Le verdict est tombé. L’Agence de la dette n’émettra finalement pas de nouveau bon à précompte réduit à 15 % comme en septembre mais des bons d’Etat à 5 ans et 8 ans, dont les intérêts seront soumis à un précompte mobilier de 30 %. Les conditions définitives de l’émission (dont le taux d’intérêt brut) seront connues le mardi 28 novembre 2023. Quant à la période de souscription, elle se déroulera du jeudi 30 novembre 2023 au jeudi 7 décembre inclus.

Ne pas déstabiliser le secteur

A l’évidence, le gouvernement a donc choisi de ne pas concurrencer directement une nouvelle fois les livrets d’épargne des grandes banques. Comme le confirme Nicolas Claeys, expert en placements chez Testachats, “ce n’est pas le compte d’épargne qui va être concurrencer mais plutôt le compte à terme”. Pourquoi ? “D’abord parce que, selon Eric Dor qui enseigne à l’IESEG de Lille, le gouvernement peut avoir été préoccupé par la nécessité d’équilibrer la répartition des emprunts de l’Etat entre les différentes durées. Une nouvelle émission de bons d’Etat à un an aurait encore augmenté la part de la dette publique financée à court terme, qui aura à être remboursée assez vite, et qui devra donc être refinancée par de nouveaux emprunts d’ici relativement peu de temps. Cela aurait donc augmenté l’exposition de l’Etat au risque de remontée des taux d’intérêt, par exemple si l’inflation remontait à cause de nouveaux chocs énergétiques. Des émissions à 3 et 8 ans permettent de renforcer la partie de la dette dont le taux est garanti à moyen ou long terme.”

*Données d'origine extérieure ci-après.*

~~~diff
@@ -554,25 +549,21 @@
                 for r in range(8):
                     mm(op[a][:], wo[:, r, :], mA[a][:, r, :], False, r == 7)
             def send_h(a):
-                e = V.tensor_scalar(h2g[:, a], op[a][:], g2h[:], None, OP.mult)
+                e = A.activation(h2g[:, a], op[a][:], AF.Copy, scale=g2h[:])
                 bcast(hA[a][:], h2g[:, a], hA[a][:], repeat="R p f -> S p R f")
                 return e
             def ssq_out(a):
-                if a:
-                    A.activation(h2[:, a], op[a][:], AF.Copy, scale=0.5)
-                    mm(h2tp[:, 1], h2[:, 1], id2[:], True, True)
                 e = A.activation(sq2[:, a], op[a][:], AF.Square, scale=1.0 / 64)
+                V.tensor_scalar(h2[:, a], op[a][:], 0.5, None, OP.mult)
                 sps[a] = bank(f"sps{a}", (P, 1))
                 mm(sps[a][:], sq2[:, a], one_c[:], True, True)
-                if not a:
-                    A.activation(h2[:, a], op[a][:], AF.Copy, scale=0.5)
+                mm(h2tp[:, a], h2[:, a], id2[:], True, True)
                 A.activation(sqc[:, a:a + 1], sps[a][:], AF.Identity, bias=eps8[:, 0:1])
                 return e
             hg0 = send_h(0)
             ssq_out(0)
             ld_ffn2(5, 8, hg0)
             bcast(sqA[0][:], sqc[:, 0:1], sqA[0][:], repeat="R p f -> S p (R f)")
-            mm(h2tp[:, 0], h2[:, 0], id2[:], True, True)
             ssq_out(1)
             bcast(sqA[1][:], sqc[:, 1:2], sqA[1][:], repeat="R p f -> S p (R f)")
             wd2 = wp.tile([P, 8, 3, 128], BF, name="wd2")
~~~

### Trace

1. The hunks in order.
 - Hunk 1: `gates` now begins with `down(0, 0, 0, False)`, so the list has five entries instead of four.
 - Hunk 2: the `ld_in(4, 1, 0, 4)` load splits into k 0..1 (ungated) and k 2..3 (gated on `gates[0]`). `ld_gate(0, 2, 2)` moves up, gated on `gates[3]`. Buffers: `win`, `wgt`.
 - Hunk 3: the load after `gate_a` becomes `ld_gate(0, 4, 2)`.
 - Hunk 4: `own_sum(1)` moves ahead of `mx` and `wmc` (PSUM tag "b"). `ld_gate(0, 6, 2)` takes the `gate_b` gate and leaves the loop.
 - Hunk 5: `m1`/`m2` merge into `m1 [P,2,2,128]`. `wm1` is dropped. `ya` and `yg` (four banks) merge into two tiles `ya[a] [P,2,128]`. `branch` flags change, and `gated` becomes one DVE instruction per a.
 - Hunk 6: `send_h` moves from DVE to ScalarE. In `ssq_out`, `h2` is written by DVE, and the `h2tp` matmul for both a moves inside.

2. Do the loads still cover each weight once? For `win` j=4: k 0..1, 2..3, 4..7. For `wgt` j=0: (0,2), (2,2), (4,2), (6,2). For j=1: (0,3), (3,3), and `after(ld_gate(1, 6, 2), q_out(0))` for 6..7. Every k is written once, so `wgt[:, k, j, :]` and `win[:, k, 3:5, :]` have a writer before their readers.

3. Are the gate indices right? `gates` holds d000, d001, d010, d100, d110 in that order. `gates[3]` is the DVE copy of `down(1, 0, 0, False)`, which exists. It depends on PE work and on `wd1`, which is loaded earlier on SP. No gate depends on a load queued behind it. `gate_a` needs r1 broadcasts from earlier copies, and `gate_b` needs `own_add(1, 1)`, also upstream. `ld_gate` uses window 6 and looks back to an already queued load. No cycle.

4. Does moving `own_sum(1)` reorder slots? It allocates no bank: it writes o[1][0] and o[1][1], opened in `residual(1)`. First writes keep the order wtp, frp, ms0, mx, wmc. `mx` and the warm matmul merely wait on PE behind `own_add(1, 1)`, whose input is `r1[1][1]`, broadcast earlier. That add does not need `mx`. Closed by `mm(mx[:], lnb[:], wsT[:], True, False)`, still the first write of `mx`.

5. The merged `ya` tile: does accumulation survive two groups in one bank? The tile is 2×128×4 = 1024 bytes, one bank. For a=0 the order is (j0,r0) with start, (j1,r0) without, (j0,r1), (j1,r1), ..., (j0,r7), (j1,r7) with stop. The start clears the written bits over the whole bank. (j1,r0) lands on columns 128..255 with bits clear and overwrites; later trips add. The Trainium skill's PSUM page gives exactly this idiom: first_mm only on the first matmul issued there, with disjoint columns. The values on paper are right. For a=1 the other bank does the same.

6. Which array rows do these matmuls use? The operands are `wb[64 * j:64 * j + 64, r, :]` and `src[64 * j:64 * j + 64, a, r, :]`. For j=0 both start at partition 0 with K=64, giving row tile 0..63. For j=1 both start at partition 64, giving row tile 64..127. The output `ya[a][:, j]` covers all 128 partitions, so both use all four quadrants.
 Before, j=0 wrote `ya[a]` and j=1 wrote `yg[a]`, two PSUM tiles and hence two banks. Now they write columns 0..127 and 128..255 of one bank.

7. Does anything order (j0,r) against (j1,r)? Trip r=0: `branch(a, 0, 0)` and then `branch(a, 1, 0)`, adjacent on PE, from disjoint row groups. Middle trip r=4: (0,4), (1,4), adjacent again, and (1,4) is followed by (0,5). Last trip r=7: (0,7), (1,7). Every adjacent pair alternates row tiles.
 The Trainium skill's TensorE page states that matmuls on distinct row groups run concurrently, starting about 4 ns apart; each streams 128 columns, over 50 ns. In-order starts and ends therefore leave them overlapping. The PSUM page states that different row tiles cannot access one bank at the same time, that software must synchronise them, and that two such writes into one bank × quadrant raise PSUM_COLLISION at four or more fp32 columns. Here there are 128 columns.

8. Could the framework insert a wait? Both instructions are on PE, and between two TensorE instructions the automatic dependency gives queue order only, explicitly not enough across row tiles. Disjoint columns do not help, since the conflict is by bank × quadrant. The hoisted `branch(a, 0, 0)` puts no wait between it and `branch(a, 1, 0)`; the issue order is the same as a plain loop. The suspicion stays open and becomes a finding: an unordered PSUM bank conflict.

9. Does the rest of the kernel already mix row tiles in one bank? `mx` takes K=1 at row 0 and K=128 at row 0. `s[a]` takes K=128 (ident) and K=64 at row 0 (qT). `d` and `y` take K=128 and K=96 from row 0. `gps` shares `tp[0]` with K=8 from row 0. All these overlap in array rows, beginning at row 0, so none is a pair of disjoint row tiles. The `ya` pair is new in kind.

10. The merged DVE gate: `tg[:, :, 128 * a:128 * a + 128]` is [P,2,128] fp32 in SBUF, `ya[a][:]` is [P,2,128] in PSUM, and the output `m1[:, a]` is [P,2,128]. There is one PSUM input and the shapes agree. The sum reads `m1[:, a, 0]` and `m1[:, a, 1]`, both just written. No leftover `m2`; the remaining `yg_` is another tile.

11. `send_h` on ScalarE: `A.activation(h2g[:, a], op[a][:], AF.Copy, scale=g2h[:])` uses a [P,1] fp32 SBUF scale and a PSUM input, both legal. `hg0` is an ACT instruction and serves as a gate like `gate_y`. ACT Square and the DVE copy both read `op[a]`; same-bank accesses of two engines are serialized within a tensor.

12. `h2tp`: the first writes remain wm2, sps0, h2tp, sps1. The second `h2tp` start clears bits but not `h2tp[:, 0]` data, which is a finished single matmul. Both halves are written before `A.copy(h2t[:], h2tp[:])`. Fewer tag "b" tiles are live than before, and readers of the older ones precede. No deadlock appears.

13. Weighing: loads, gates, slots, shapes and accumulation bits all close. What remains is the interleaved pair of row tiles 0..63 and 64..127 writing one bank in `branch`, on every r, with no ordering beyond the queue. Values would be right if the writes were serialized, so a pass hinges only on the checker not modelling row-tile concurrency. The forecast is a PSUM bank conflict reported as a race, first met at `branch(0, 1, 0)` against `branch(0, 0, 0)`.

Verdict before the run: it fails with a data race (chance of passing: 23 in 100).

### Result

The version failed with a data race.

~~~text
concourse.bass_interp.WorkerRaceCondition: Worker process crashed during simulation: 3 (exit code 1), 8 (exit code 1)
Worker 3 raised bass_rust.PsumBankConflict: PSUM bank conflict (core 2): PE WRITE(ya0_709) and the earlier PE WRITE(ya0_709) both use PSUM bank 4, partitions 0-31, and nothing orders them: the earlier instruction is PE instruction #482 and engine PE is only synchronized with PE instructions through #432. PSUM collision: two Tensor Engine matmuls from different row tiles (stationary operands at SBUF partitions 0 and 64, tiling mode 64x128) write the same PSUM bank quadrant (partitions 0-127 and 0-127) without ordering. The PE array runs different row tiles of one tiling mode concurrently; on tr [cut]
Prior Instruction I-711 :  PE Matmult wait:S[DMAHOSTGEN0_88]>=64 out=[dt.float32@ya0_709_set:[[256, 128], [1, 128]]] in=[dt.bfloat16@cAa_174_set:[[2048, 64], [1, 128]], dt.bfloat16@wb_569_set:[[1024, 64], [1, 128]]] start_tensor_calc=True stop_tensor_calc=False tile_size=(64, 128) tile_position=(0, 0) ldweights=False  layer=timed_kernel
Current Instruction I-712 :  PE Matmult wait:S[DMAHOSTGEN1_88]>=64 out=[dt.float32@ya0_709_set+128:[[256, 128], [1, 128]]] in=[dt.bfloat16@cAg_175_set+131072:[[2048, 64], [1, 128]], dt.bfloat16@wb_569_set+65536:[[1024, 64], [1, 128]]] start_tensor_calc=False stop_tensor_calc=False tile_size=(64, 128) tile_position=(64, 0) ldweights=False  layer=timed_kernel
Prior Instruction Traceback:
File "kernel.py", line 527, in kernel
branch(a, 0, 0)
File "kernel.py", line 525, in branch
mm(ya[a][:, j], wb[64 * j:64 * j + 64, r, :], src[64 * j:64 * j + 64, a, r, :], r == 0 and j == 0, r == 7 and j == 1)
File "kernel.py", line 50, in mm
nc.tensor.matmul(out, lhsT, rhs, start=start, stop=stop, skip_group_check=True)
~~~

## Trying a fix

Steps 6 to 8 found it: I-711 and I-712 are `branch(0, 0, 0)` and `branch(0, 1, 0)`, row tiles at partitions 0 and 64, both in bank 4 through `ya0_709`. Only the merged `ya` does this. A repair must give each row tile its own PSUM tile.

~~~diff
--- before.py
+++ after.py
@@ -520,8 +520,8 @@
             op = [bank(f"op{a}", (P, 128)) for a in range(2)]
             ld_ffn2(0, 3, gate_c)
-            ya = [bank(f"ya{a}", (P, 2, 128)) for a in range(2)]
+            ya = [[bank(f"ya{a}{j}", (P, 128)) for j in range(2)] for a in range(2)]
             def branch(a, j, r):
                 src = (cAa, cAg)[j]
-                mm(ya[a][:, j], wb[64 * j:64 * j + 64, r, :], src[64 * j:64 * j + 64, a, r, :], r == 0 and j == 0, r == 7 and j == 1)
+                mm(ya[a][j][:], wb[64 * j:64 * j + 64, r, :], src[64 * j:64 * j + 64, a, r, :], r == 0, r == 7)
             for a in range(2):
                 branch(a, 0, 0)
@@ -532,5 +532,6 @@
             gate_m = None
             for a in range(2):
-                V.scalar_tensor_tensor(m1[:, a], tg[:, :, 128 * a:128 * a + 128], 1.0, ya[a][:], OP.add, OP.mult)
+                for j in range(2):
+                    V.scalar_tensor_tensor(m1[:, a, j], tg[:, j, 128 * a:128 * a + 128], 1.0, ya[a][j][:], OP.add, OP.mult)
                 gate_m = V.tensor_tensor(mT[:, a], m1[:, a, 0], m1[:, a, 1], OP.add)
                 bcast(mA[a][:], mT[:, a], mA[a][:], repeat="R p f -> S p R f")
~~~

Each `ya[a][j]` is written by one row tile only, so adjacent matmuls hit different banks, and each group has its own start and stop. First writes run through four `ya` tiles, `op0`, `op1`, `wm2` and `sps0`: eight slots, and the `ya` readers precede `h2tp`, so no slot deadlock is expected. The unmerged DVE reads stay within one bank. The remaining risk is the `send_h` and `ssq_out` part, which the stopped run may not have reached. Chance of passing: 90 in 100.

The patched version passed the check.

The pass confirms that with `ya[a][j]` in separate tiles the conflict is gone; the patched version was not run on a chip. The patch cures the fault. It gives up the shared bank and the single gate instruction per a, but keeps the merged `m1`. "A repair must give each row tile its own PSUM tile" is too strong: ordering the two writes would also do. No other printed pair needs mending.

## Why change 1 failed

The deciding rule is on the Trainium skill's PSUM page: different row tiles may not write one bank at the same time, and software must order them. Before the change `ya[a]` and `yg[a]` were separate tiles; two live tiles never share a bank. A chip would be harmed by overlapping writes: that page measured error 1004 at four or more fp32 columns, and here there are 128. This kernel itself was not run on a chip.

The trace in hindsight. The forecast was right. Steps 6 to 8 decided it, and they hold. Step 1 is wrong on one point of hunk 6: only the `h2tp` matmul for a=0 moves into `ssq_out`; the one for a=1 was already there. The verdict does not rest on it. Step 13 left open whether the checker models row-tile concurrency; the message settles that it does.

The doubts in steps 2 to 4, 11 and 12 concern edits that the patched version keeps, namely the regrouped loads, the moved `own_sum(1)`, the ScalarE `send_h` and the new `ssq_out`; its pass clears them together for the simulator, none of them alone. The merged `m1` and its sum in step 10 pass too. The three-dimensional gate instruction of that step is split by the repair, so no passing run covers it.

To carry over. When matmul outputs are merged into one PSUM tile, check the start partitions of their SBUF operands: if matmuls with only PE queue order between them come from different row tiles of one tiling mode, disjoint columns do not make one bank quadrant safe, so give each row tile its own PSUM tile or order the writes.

Surtout, l’équipe De Croo semble avoir voulu essayer d’éviter un nouveau choc de liquidité pour les (petites) banques risquant de se voir sensiblement fragilisées par une nouvelle fuite de capitaux. “Si ces émissions à 5 et 8 ans ont moins de succès que le bon d’Etat à un an de septembre, poursuit Eric Dor, il y aura une moindre réduction de l’encours des comptes d’épargne réglementée. Il y aura donc, pour les banques, un moindre manque à gagner dû à une baisse de leur encours sur la facilité de dépôt à la BNB qui leur rapporte 4 %, et une moindre obligation de compenser l’érosion des fonds sur les comptes d’épargne par d’autres sources de financement très coûteuses comme des emprunts interbancaires dont les taux sont hauts, des émissions d’obligations bancaires dont les taux exigés par les investisseurs sont très hauts, ou un recours aux opérations principales de refinancement de la BCE, par le biais de la BNB à 4,5 %”, avance l’économiste.

Nouvelle crise bancaire

On se souviendra en effet que le bon émis en septembre à l’initiative du ministre des finances Vincent Van Peteghem avait permis de collecter la somme record de 22 milliards d’euros grâce à des conditions imbattables par rapport à celles des comptes d’épargne. D’une durée d’un an, le bon d’Etat affichait un taux brut de 3,3 %, soit un rendement net de 2,80 %. Et ce, grâce à une réduction temporaire du précompte mobilier (15 % au lieu de 30 %). “A l’époque, aucune banque n’offrait une telle rémunération, même en tenant compte de la prime de fidélité, rappelle Nicolas Claeys. Les conditions étaient très concurrentielles par rapport aux livrets d’épargne.”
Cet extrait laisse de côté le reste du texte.